С берега одинокий рыбак, приставив ладонь к козырьку фуражки, внимательно приглядывался к нам, а потом окликнул:

— Никак Петрович? Давненько… Далеко путь держишь?

— К бобрам! — ответил Николай Петрович. — Вот человека везу, поглядеть.

— Тогда постой. Не вози туда человека. Нет бобров.

— Как нет?

— Вот так и нет. Причаливай, расскажу.

Николай Петрович растерянно опустил весла и вопросительно глянул на меня. Я махнул рукой: надо плыть дальше, посмотреть, как и где здесь жили бобры.

На реке все чаще стали появляться завалы деревьев, похожие на те, что делают бобры, сооружая плотины. Лодка то и дело с трудом пробиралась сквозь эти завалы, царапая днище о коряги, или юрко проскальзывала, вплотную прижимаясь к высокому берегу.

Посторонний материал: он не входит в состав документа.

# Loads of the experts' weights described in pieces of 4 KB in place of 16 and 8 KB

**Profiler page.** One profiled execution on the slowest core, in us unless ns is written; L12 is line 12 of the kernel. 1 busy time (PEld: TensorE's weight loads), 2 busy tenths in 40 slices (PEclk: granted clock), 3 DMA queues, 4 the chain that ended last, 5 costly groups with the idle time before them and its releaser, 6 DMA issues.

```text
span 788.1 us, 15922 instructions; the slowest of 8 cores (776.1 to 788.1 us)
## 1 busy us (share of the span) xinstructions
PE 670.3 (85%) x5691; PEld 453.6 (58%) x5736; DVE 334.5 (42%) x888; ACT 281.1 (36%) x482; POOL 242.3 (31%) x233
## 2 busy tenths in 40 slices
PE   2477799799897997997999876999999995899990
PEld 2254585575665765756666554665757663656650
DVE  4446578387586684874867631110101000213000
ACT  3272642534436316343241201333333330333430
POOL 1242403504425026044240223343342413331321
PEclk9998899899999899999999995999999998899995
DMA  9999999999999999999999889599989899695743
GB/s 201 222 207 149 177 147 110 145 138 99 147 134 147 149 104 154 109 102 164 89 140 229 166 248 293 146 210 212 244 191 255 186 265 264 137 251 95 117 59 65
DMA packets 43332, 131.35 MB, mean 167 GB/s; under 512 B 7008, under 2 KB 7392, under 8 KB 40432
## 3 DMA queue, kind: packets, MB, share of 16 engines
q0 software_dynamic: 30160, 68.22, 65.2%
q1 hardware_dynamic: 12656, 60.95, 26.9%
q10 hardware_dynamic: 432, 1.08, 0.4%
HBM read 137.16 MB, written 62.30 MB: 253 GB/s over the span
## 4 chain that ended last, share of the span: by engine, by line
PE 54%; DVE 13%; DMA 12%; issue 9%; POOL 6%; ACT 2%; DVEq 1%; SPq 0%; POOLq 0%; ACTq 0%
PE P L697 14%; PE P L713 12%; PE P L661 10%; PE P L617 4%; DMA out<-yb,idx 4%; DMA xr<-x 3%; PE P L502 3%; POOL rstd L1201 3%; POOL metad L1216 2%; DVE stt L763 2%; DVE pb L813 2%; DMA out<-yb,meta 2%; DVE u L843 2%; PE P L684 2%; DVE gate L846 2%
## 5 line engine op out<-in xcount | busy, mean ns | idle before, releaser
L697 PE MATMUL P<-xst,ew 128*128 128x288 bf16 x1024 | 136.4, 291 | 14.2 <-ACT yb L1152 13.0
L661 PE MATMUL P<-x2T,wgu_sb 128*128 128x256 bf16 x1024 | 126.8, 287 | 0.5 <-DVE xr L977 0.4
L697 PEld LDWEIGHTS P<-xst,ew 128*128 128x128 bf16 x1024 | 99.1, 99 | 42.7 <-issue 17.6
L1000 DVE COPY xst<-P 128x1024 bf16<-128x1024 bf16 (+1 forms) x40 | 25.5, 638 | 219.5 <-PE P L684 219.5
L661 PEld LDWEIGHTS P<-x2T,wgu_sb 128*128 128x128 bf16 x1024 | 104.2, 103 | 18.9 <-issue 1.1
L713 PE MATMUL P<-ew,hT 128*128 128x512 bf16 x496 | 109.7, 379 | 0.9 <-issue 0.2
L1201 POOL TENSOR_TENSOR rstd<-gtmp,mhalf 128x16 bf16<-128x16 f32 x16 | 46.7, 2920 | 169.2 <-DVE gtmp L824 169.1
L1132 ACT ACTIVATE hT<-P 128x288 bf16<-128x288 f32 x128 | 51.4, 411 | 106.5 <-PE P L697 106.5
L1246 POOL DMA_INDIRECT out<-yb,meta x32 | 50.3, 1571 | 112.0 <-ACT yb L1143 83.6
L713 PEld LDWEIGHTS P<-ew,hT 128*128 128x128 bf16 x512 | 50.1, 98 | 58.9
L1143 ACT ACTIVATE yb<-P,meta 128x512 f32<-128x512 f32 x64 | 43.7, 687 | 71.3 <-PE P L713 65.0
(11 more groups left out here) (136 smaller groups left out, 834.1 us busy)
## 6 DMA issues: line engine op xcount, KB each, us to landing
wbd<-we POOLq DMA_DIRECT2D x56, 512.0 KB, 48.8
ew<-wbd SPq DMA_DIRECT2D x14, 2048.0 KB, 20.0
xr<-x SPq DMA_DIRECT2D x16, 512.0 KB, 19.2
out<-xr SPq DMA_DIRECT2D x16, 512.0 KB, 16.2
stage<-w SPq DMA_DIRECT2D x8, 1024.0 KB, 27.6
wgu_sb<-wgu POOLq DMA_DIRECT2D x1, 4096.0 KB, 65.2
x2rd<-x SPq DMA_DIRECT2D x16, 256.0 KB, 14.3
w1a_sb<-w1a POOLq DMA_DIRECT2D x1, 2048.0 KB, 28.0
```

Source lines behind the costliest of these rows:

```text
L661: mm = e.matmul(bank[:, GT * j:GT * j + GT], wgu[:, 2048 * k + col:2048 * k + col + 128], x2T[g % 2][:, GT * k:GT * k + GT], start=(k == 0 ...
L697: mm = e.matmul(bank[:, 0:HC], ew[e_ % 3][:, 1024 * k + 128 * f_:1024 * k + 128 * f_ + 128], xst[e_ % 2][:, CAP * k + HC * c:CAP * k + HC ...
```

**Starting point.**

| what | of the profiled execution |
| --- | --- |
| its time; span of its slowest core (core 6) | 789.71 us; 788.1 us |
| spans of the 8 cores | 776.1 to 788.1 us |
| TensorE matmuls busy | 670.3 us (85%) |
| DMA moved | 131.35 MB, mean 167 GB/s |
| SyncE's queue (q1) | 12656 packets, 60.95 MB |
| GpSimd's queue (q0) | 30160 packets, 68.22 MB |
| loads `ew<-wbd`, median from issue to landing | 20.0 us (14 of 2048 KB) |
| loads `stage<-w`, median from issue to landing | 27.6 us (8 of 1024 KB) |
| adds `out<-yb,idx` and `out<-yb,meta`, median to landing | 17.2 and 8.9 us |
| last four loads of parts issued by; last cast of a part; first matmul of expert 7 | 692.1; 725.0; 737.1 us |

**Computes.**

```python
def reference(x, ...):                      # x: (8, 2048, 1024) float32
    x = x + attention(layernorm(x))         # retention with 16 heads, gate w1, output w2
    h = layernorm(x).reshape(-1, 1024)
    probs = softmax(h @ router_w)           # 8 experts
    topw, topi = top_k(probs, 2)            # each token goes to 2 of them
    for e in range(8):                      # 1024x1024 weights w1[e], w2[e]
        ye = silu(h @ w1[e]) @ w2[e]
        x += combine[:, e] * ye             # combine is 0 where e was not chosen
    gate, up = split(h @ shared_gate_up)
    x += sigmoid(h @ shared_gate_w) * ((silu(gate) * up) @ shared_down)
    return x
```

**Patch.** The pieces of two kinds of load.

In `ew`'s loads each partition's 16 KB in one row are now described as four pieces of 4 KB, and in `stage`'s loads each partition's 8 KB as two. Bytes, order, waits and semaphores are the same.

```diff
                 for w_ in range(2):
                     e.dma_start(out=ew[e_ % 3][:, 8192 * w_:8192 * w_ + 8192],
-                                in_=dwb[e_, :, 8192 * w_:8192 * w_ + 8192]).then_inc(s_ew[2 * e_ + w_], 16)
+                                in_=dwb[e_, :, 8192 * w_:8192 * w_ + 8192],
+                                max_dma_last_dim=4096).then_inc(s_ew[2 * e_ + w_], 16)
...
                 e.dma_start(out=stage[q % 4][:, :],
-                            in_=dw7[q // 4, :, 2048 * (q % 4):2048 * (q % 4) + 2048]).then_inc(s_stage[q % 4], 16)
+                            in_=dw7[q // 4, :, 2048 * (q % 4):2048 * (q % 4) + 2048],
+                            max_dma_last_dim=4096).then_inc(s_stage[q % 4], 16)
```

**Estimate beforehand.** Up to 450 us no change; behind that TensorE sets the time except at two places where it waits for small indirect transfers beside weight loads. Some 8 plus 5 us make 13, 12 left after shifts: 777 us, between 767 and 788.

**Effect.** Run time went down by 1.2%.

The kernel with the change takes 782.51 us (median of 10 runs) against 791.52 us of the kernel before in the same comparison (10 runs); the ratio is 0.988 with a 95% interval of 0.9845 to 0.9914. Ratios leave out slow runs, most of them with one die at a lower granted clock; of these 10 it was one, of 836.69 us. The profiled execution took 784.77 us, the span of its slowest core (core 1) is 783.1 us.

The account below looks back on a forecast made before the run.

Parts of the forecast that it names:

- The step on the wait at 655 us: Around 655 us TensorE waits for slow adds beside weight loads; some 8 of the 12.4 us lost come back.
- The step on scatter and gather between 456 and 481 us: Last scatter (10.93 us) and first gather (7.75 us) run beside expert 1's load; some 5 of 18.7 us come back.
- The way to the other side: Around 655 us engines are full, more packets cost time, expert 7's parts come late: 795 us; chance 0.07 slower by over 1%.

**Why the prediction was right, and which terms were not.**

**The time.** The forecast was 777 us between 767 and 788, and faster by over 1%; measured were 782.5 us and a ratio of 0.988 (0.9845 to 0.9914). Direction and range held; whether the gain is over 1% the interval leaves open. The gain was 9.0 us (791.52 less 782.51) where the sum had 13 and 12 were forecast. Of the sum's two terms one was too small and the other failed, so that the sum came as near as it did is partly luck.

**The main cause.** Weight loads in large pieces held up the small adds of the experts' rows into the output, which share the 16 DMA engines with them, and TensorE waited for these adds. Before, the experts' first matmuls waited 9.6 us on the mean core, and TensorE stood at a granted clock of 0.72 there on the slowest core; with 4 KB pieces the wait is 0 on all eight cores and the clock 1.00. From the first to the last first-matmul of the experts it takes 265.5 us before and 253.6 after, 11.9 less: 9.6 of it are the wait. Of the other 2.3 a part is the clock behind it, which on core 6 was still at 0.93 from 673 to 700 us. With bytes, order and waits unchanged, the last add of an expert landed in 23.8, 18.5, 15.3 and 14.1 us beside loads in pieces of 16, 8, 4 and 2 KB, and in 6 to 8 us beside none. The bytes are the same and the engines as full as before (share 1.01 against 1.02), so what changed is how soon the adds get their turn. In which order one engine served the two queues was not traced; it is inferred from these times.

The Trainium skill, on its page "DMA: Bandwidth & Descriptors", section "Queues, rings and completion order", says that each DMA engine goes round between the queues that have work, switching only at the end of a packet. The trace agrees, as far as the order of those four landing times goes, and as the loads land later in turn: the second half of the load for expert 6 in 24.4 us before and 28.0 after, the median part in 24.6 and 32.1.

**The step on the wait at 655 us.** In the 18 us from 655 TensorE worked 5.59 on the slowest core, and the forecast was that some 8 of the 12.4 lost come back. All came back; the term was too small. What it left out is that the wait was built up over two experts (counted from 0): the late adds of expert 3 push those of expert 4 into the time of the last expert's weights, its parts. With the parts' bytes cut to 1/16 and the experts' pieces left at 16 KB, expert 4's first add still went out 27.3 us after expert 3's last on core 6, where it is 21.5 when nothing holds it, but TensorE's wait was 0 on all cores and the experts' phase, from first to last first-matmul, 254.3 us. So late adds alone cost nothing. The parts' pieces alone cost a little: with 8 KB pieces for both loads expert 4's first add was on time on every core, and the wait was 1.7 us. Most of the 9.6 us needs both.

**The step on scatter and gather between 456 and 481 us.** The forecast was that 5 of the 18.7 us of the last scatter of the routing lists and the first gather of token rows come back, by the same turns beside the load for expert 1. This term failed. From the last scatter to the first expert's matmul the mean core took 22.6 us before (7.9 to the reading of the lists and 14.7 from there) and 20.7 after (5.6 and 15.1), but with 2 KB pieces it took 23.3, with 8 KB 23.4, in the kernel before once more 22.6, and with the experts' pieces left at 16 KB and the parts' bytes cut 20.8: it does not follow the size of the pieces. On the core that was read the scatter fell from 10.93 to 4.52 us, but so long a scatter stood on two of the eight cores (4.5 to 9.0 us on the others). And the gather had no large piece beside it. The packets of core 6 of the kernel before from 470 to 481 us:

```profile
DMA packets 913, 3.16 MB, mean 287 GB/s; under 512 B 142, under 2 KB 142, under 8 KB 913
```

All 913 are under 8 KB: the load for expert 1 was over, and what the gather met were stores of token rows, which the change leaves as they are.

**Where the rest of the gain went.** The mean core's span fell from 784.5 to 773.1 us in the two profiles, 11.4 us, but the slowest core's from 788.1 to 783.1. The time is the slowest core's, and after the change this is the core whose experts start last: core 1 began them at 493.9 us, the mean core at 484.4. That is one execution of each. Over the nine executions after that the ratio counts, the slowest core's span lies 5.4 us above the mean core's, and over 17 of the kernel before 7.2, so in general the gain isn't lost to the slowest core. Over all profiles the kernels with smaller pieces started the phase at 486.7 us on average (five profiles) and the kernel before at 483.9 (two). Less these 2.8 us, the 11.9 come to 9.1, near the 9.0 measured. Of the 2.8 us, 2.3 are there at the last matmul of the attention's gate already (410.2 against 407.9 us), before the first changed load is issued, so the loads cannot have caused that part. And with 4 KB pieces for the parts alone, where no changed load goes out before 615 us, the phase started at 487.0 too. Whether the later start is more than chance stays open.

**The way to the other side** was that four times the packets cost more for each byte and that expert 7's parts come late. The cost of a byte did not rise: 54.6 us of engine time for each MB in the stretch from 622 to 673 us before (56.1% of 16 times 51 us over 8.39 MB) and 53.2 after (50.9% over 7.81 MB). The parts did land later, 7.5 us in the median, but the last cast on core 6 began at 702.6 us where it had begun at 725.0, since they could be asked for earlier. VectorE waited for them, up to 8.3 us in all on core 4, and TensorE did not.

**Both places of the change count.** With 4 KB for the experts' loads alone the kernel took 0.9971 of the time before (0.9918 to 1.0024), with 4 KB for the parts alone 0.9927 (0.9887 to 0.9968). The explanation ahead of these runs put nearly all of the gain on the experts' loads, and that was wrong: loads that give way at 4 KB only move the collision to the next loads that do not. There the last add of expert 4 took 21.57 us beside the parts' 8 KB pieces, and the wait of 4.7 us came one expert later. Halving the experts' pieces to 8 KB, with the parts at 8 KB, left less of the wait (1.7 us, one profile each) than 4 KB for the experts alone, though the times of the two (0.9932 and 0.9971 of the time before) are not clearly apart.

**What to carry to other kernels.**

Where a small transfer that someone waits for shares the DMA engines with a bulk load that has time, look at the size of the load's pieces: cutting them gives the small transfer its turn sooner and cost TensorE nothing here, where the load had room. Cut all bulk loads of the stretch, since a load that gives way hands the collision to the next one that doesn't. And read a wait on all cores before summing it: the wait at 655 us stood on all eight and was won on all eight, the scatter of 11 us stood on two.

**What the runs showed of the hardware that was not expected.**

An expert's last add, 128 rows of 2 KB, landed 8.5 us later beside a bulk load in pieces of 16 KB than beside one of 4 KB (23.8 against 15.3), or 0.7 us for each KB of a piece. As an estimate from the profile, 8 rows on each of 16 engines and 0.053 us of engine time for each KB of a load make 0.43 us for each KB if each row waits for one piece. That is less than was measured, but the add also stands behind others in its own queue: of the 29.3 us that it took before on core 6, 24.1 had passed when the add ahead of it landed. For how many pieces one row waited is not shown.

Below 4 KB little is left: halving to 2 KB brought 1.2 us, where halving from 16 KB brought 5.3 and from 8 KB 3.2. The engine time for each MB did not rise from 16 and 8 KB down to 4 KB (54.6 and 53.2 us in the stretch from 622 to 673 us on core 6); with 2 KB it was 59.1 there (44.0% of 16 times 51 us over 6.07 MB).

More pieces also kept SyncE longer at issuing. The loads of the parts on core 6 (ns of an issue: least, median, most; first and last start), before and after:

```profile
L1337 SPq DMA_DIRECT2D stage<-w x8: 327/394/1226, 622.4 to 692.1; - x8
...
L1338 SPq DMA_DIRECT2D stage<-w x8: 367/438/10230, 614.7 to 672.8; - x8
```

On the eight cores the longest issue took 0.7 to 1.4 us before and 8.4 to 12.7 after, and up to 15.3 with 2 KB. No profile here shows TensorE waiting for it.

— Это не бобры, — заметил Николай Петрович, ловко управляя легким суденышком, — это время и вода. Деревья сами падают. Разобрать бы надо все, очистить речку, но, как видишь, некому. А бобры жили где-то здесь, за поворотом.

Днище лодки заскрипело, и, казалось, все — сели мы. Но Николай Петрович, ловко работая попеременно веслами, стянул лодку в сторону.